A new survey finds a "profound" shift in community sentiment.
Support for equal marriage rights during an Equal Love marriage equality rally on May 20, 2017 in Melbourne.
Chris Hopkins/Fairfax Media
Support for equal marriage rights during an Equal Love marriage equality rally on May 20, 2017 in Melbourne.

CANBERRA -- As Turnbull Government MPs continue an internal war over moves to bring in same-sex marriage, a new report has found more Australians now support equal rights for same-sex couples including the move to change the definition of marriage.

The results, in Australia's longest-running annual economic and lifestyle survey, the just released Household, Income and Labour Dynamics in Australia (HILDA) report from the University of Melbourne and the Melbourne Institute, show the absurd and impossible position of Prime Minister Malcolm Turnbull.

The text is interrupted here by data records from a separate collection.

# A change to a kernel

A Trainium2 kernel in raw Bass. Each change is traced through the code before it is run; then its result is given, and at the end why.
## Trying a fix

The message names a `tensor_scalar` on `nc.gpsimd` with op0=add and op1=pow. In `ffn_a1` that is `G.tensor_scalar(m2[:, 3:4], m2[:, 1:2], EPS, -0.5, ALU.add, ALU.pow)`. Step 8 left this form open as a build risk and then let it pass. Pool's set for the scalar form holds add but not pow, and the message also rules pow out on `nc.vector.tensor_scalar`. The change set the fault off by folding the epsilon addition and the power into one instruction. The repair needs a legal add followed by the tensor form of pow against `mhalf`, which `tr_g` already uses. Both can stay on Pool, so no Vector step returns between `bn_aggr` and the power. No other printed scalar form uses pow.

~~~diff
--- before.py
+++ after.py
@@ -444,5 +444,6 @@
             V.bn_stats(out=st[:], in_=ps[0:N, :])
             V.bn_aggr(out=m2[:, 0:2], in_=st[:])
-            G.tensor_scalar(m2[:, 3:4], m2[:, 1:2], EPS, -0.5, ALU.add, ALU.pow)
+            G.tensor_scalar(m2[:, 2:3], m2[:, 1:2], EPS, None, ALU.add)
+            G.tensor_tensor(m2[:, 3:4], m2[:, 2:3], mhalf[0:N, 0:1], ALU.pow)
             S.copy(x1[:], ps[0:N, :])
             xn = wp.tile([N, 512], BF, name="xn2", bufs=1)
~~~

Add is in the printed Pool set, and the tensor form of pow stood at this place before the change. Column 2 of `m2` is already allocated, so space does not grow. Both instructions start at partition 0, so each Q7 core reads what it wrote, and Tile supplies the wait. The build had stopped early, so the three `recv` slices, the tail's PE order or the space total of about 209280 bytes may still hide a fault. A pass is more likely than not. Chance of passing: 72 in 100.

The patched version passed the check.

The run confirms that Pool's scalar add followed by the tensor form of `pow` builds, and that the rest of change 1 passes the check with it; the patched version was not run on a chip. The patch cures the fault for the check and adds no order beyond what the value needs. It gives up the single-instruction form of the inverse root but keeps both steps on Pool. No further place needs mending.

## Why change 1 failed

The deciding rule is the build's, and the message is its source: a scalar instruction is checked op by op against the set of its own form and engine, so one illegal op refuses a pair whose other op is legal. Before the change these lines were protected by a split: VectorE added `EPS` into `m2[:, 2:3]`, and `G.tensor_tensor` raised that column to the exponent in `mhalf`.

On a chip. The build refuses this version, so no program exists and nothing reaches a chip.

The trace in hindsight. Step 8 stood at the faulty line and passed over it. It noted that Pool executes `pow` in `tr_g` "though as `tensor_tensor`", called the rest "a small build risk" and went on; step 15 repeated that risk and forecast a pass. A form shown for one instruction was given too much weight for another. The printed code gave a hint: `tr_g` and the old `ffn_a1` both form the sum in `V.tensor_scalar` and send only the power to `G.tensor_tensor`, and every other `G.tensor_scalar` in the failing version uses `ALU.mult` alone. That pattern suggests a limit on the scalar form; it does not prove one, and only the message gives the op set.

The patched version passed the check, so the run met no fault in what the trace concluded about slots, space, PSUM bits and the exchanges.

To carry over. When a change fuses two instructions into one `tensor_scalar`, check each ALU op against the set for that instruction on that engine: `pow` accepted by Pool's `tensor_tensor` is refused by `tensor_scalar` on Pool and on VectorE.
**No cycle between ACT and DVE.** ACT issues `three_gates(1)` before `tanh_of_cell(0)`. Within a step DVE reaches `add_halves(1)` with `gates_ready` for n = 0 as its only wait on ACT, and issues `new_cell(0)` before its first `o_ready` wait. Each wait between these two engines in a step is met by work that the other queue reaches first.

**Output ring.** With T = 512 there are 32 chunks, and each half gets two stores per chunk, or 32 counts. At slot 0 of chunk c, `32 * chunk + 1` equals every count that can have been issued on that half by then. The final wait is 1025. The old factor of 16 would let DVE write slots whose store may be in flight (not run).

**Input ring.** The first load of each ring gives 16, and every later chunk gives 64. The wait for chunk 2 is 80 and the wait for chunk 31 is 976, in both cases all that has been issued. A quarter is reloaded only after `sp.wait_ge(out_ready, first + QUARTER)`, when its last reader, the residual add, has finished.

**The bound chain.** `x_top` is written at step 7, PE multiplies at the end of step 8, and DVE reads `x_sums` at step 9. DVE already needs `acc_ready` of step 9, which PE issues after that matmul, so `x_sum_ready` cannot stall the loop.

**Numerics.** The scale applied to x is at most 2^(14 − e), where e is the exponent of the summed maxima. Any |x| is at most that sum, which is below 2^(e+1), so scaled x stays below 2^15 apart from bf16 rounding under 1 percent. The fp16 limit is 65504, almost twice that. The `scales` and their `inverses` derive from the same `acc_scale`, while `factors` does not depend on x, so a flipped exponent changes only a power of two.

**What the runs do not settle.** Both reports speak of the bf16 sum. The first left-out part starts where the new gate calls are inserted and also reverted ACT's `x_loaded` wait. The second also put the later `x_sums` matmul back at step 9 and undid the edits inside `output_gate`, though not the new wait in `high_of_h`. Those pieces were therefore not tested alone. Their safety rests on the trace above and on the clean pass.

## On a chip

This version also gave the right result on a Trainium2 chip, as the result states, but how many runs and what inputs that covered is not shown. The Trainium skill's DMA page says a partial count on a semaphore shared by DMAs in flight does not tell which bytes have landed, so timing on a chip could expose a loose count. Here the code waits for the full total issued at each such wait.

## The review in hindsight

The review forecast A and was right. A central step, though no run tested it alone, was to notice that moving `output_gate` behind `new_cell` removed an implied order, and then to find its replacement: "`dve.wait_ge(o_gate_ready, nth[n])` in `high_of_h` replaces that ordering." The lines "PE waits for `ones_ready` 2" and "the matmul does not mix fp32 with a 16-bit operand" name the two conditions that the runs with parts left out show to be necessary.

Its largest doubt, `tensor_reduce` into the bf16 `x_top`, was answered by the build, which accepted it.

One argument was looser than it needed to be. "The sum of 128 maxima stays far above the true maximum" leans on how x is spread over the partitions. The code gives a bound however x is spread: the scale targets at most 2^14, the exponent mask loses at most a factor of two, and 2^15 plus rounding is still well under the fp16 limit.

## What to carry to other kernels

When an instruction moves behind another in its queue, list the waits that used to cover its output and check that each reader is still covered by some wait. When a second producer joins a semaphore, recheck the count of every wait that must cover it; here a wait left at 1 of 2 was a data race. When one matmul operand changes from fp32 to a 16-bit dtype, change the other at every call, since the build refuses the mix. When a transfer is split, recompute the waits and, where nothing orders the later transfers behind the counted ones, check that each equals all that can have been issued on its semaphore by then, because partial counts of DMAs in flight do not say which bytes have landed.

The PM is known to be personally in favour of marriage equality and a parliamentary vote to bring it in, and he's backed by Wednesday's HILDA report which surveys the same 17,000 people each year. It has found a "profound shift" towards the view that homosexual couples should have the same rights as heterosexual couples.

Almost two-thirds of Australians now support equal marriage, parenting and employment rights for same-sex couples, a jump from just 38 per cent in 2005. That's 67 per cent of women and 59 per cent of men in the survey year of 2015.

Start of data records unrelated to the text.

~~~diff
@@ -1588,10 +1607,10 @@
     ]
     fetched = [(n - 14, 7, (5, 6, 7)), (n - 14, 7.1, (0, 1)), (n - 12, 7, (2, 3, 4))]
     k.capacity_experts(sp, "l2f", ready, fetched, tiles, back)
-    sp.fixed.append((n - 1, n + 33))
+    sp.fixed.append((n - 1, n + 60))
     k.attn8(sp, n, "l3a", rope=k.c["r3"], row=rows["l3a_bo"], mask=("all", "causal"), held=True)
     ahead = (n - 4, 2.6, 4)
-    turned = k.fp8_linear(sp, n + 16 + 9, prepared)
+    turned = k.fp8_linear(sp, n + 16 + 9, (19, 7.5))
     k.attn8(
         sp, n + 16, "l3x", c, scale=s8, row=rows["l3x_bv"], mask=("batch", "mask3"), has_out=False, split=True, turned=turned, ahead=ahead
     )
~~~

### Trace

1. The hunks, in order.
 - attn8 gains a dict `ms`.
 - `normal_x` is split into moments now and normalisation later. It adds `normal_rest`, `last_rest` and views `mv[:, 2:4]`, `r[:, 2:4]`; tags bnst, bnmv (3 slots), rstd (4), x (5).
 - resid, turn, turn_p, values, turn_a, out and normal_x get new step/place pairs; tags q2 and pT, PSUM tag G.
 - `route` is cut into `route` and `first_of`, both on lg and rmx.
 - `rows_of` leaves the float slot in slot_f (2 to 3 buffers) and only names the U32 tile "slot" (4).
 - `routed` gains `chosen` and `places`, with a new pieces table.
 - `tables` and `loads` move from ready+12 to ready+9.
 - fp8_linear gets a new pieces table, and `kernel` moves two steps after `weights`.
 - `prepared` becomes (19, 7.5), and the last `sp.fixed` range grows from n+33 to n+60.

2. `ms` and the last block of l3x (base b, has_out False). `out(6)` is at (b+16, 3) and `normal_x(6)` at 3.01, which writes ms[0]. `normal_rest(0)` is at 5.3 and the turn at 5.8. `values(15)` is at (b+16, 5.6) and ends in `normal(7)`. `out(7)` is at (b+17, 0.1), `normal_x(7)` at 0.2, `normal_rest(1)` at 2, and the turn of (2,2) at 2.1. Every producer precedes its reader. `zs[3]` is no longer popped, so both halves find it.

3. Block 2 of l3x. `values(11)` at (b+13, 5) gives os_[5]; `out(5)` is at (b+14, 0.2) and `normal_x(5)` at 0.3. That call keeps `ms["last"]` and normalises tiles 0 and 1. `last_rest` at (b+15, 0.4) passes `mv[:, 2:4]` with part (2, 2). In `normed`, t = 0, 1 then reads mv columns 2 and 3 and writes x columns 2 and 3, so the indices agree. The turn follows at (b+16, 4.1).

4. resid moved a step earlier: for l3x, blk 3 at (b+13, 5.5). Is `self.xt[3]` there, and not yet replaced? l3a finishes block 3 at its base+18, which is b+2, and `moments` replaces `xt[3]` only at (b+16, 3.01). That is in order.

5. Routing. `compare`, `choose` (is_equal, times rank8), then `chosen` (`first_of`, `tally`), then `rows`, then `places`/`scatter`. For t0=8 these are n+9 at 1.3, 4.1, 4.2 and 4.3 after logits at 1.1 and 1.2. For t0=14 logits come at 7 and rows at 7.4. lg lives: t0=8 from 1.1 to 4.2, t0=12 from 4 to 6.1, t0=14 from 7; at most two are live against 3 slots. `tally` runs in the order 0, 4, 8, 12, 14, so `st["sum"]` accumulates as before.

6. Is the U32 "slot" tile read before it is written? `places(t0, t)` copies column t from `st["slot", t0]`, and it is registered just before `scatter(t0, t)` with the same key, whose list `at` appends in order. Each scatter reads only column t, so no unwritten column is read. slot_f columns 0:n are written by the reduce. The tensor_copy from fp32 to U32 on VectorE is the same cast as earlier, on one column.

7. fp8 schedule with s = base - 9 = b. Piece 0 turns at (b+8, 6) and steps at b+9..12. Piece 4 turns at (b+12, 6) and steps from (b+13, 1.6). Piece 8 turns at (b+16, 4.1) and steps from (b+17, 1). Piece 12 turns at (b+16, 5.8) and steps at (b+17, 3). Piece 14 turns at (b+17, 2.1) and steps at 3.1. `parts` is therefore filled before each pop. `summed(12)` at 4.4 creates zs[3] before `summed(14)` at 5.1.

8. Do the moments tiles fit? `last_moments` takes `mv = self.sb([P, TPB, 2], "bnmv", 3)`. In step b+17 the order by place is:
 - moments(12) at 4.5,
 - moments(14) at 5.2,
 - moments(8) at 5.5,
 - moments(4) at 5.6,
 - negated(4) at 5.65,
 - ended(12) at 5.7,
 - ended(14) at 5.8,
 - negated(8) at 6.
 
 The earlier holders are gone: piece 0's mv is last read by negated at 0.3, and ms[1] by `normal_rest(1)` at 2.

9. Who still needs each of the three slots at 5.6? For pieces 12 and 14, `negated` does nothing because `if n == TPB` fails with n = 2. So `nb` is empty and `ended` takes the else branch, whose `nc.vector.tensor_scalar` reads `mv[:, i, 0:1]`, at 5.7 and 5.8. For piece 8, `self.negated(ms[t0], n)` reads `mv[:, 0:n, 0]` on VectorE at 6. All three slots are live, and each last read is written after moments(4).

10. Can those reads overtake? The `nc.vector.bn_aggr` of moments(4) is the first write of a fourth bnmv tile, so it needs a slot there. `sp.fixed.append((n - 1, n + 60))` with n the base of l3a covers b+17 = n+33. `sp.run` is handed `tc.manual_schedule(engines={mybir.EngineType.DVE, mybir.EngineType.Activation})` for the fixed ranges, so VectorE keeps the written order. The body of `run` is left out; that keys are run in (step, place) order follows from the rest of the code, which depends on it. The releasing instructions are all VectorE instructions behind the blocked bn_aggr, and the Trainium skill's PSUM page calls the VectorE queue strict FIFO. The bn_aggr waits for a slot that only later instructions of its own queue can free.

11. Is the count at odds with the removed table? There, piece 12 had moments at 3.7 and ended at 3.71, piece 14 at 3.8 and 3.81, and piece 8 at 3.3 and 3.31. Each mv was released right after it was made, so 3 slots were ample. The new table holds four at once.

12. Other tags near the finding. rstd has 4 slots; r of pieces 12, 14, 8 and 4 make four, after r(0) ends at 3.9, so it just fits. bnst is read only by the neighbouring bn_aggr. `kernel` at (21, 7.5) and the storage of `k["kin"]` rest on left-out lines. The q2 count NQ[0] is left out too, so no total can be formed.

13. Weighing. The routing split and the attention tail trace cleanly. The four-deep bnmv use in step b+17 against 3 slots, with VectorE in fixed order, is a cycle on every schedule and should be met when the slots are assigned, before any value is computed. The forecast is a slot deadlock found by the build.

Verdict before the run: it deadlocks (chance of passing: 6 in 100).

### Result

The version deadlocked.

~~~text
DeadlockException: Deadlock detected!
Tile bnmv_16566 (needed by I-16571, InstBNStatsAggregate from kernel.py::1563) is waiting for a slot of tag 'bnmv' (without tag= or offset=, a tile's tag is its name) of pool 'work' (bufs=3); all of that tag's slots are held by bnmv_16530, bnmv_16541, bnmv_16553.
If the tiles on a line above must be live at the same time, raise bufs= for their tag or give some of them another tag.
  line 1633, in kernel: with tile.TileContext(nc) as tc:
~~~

This shift over a decade towards a "non-traditional" attitude on equality and marriage is at odds with the many of the views inside the Turnbull Government.

The Government has a position, left over from Tony Abbott's time as Prime Minister, to hold a plebiscite on same-sex marriage, allowing the Australian people to have a say on the issue.

But the plebiscite proposal, which failed to get through the parliament without the backing of the Opposition, the Greens and several independent senators, has been derided by pro-marriage advocates as pointless, a waste of money, potentially harmful to young gays and lesbians and nothing more than a delay tactic.

There have now been several days of anonymous and public threats against the moderate Liberal MPs and Senators agitating for change. Liberal MP Tim Wilson has been the subject of pre-selection threats while Turnbull has been warned his prime ministership would be "terminal" if the issue progresses beyond the current policy of a plebiscite.

It is expected to come to a head next Tuesday in the Liberal Party room. Brisbane based Liberal MP Trevor Evans is expected to raise the need to support a private members bill from Liberal Senator Dean Smith for marriage equality.

Cabinet minister and moderate Liberal, Simon Birmingham, has warned colleagues to think of the consequences of crossing the floor on same-sex marriage.

Conservative Liberal senator Eric Abetz has warned such a move would be a "grave" issue for the authority of the Prime Minister, Birmingham is urging caution at the same time as saying Liberals have the right -- and the party has the tradition, unlike Labor -- to exercise their conscience.

"It is a right that people should exercise carefully, with caution, with consideration for all of the consequences," the education minister told Sky News.

"Therefore, I would urge everybody to think about the policy we took to the last election, to work as hard as we possibly can to ensure that is implemented if it possibly can be."

Wilson declared on Tuesday he will not be crossing the floor by voting for a Labor Bill or motion. He views it as support a colleague's move for a free parliamentary vote.